A Question Time audience member was applauded after asking whether the "freedoms of Brexit" involved "the rich getting richer and the poor getting poorer".
A young man wearing a suit and pink tie chimed into a discussion about scrapping the cap on bankers' bonuses, which was confirmed to be going ahead this week. Rishi Sunak gave the green light to Liz Truss's policy to remove the bonus cap, which was inherited from when the UK was a member of the EU.
On the BBC weekly political show, which came from Bradford, West Yorks, he said: “The scrapping of the cap on bankers’ bonuses was described as one of the freedoms of Brexit that we now have. Am I to believe, as someone who lives in a relatively impoverished part of Britain, that these benefits of Brexit involve the rich getting richer and the poor getting poorer?”

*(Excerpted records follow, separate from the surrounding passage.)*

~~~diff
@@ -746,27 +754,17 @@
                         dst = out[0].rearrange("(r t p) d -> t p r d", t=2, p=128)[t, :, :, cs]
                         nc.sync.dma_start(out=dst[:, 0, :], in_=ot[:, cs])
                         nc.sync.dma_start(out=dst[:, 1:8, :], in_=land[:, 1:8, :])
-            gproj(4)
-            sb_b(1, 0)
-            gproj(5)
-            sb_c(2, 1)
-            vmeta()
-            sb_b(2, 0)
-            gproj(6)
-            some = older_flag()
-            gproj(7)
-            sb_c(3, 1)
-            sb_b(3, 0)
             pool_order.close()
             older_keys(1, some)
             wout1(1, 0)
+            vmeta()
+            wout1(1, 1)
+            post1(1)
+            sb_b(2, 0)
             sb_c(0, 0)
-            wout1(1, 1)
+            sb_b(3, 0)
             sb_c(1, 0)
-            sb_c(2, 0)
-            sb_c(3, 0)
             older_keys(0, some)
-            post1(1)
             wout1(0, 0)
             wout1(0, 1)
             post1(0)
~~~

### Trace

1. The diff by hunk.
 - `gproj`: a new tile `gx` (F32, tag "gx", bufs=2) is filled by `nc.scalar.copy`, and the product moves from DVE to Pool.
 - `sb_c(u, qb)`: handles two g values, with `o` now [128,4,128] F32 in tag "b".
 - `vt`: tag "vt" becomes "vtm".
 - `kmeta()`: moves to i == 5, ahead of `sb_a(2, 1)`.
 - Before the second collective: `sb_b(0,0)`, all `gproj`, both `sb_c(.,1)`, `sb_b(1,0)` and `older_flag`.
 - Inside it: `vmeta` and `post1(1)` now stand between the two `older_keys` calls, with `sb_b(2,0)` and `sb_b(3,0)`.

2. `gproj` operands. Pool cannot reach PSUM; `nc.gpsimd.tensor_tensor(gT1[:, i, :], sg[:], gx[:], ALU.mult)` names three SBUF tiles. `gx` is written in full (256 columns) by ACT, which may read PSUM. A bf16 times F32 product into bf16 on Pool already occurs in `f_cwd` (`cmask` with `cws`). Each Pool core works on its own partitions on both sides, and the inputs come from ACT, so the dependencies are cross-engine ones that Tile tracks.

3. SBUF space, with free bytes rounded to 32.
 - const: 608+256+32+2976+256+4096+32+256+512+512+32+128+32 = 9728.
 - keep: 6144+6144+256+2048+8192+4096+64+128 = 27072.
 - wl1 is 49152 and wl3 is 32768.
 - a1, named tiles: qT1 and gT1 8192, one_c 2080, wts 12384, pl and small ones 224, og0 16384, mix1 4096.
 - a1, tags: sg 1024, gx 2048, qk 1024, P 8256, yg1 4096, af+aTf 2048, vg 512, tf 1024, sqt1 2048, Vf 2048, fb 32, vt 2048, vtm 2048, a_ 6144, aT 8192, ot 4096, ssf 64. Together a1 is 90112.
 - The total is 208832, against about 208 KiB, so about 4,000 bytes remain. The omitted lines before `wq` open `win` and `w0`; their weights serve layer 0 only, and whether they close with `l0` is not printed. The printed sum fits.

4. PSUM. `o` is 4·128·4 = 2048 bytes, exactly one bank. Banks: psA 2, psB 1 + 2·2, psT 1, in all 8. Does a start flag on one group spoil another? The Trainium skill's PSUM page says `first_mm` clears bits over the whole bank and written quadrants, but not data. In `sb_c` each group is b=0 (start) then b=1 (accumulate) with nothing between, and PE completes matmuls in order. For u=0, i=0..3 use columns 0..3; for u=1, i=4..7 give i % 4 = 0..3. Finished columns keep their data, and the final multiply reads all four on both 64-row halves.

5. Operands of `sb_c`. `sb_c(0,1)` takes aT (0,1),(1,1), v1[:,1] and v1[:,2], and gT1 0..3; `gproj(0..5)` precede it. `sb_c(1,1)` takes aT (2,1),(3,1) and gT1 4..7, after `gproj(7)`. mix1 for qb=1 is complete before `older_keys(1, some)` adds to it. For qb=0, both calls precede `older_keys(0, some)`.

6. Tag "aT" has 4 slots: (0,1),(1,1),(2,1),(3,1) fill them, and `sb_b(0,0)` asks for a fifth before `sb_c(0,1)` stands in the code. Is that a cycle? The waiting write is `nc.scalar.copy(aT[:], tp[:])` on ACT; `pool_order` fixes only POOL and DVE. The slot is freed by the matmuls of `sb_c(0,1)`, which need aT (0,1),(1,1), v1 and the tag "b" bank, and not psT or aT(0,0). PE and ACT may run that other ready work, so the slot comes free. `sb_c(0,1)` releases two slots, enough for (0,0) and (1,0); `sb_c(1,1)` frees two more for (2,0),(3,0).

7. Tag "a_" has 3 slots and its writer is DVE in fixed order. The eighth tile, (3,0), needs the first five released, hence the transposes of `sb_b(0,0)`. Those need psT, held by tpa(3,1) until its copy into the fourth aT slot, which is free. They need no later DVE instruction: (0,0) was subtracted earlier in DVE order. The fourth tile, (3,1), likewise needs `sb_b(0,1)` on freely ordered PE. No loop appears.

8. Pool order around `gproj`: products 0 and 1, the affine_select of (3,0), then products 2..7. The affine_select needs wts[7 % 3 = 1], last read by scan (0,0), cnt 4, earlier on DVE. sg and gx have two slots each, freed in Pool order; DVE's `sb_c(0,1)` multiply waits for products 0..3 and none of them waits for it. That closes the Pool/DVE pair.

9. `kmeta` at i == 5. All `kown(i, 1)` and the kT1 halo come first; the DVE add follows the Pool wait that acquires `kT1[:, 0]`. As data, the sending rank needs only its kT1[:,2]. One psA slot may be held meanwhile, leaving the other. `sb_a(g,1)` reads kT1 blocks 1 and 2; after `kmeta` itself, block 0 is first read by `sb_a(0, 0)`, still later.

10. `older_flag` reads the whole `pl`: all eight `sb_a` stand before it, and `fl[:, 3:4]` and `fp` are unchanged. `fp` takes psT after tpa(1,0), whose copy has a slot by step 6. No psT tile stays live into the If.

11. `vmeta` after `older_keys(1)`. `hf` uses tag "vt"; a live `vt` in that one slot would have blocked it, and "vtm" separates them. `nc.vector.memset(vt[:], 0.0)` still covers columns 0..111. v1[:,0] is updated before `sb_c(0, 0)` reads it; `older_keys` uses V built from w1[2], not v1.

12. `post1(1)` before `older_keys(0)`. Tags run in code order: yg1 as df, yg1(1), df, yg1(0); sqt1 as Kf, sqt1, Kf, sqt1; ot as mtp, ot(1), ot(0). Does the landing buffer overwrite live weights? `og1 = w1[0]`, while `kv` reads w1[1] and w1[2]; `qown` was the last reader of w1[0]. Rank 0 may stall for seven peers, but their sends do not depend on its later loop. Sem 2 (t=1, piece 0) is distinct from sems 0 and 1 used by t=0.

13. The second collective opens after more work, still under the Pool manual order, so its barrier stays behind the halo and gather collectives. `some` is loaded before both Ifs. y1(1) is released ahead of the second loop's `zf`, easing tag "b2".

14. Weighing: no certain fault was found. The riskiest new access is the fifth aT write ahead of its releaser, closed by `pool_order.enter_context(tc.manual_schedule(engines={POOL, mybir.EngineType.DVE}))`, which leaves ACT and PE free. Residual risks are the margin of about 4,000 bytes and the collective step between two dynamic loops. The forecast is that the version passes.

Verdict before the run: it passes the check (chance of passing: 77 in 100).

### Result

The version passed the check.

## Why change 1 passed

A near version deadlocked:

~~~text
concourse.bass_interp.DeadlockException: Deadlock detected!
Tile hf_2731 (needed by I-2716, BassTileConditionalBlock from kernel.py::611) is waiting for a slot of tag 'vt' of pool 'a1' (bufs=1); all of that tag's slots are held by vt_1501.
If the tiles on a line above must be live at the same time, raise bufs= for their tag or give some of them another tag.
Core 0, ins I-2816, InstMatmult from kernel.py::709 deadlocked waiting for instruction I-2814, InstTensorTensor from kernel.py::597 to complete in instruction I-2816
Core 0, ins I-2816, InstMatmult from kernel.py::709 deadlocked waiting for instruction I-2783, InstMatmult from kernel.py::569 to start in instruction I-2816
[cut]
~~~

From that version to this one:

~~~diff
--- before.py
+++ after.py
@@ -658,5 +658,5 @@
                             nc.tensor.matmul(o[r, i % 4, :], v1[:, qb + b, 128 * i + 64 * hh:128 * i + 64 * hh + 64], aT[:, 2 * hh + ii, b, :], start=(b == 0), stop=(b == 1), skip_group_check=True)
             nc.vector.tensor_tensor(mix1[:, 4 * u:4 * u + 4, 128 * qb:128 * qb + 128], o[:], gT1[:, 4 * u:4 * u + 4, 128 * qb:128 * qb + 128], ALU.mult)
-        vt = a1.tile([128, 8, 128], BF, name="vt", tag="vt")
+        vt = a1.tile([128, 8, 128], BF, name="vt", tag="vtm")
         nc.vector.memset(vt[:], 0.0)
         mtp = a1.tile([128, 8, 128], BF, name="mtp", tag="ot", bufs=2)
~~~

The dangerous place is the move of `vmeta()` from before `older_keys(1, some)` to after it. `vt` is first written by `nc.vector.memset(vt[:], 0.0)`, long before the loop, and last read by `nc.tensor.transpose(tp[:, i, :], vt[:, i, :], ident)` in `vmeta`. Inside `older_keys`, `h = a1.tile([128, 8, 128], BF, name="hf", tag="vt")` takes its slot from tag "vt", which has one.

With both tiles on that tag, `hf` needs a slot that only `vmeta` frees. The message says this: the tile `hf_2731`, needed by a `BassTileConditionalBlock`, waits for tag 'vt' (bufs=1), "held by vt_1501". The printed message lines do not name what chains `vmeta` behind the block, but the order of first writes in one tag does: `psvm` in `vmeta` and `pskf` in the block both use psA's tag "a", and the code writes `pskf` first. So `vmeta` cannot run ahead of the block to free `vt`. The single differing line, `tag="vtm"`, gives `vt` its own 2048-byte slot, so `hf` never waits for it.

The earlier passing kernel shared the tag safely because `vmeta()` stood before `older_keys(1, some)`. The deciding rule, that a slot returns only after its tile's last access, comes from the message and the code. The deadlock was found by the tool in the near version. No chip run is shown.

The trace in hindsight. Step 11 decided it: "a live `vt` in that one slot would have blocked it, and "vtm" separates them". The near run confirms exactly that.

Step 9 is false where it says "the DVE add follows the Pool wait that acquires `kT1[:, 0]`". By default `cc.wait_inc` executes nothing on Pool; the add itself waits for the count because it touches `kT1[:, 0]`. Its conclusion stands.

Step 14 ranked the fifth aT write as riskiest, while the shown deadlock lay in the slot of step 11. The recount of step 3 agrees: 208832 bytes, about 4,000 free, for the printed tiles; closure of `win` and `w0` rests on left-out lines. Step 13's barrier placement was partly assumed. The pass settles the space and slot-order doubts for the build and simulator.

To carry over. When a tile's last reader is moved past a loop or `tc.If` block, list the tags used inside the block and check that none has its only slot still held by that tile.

Weighing into the debate, Tory ex-Cabinet Minister Baroness Warsi said: "This particular cap was bought in after the 2008 financial crash when banks were seen to be working in a way which was like casino banking and bankers were taking huge risks with people's money... and off the back of that it was appropriate within the European Union to say that these bankers should not be getting these excessive bonuses and therefore we should cap them and let's not forget what was agreed - these bonuses are capped at 100% of the bankers' salary. So if a banker is on £50,000, he can get an extra £50,000 in his pay packet... there was even a possibility to have it two times your salary, as long as the shareholders agreed to it."
She said it was "shocking" the Government was going to allow the cap to be scrapped when nurses aren't getting big pay rises. "I find it really shocking [that] at a time when the Prime Minister is saying to public sector workers: 'We cannot increase your salaries because we're trying to get our first priority of getting inflation under control, so we can't put more money into nurses' pockets, because we think that we'll have an inflationary pressure 0 but we can put more money into really rich bankers' pockets because that won't affect inflation.'"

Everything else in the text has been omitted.